Online brokerage platform Groww’s latest Grey Market Premium (GMP) on the allotment date (November 10, 12:00 PM) stands at ₹5, reflecting a 5% premium over the upper price band of ₹100, Investorgain reported.
Online brokerage platform Groww’s latest Grey Market Premium (GMP) on the allotment date (November 10, 12:00 PM) stands at ₹5, reflecting a 5% premium over the upper price band of ₹100, Investorgain reported.
The current GMP of ₹105 is 7.8% lower than the level recorded on the IPO’s opening day.
The allotment of the Groww IPO is expected to be finalised later today, November 10, with a tentative listing date set for November 12.

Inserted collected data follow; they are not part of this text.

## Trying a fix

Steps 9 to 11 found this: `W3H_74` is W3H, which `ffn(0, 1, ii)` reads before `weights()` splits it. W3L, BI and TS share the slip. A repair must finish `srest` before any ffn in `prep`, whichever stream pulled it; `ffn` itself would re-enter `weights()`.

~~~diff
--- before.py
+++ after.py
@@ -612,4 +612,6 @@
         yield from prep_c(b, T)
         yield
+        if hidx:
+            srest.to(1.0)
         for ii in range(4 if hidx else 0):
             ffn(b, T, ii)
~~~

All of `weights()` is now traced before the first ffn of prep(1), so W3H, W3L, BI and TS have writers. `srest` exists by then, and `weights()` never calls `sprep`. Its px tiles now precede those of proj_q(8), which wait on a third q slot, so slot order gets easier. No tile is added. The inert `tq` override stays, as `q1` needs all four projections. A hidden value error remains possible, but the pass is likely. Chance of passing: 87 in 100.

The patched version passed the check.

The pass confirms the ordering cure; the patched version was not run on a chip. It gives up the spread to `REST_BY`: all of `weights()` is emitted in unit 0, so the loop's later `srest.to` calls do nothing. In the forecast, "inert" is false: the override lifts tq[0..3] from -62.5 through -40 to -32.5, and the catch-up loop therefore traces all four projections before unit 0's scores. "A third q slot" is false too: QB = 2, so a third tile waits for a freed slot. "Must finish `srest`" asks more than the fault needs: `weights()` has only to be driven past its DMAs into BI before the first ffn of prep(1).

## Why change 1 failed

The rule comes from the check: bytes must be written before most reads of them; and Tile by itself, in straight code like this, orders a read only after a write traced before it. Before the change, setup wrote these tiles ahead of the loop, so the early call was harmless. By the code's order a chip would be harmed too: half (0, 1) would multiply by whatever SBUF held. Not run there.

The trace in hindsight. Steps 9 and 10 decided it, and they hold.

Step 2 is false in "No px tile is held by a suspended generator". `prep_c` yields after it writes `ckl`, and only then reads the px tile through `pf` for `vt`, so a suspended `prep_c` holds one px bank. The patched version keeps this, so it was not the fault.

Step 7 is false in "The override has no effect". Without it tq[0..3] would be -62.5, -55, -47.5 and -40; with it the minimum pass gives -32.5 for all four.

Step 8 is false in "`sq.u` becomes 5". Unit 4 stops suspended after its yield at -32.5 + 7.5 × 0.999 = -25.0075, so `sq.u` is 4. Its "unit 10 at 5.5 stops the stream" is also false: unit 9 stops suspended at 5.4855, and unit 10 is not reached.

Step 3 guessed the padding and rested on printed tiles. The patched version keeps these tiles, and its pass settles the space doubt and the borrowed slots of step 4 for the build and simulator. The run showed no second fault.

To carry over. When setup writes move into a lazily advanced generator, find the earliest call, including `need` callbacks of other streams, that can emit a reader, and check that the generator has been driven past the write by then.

Based on grey market activity observed over the past 11 sessions, the IPO GMP is trending downward today and is expected to decline further. Experts note that the GMP has ranged between a minimum of ₹5.00 and a maximum of ₹16.70 during this period.
The ‘grey market premium’ reflects investors’ willingness to pay more than the official issue price.
Billionbrains Garage Ventures, the parent company of stockbroking platform Groww, has set a price band of ₹95–100 per share for its initial public offering (IPO), targeting a valuation of over ₹61,700 crore (about $7 billion). According to a public announcement, the ₹6,632 crore IPO opened for public subscription on November 4 and closed on November 7.
The issue comprises a fresh equity share offering worth ₹1,060 crore and an Offer for Sale (OFS) of 57,41,90,754 equity shares by promoters and existing investors.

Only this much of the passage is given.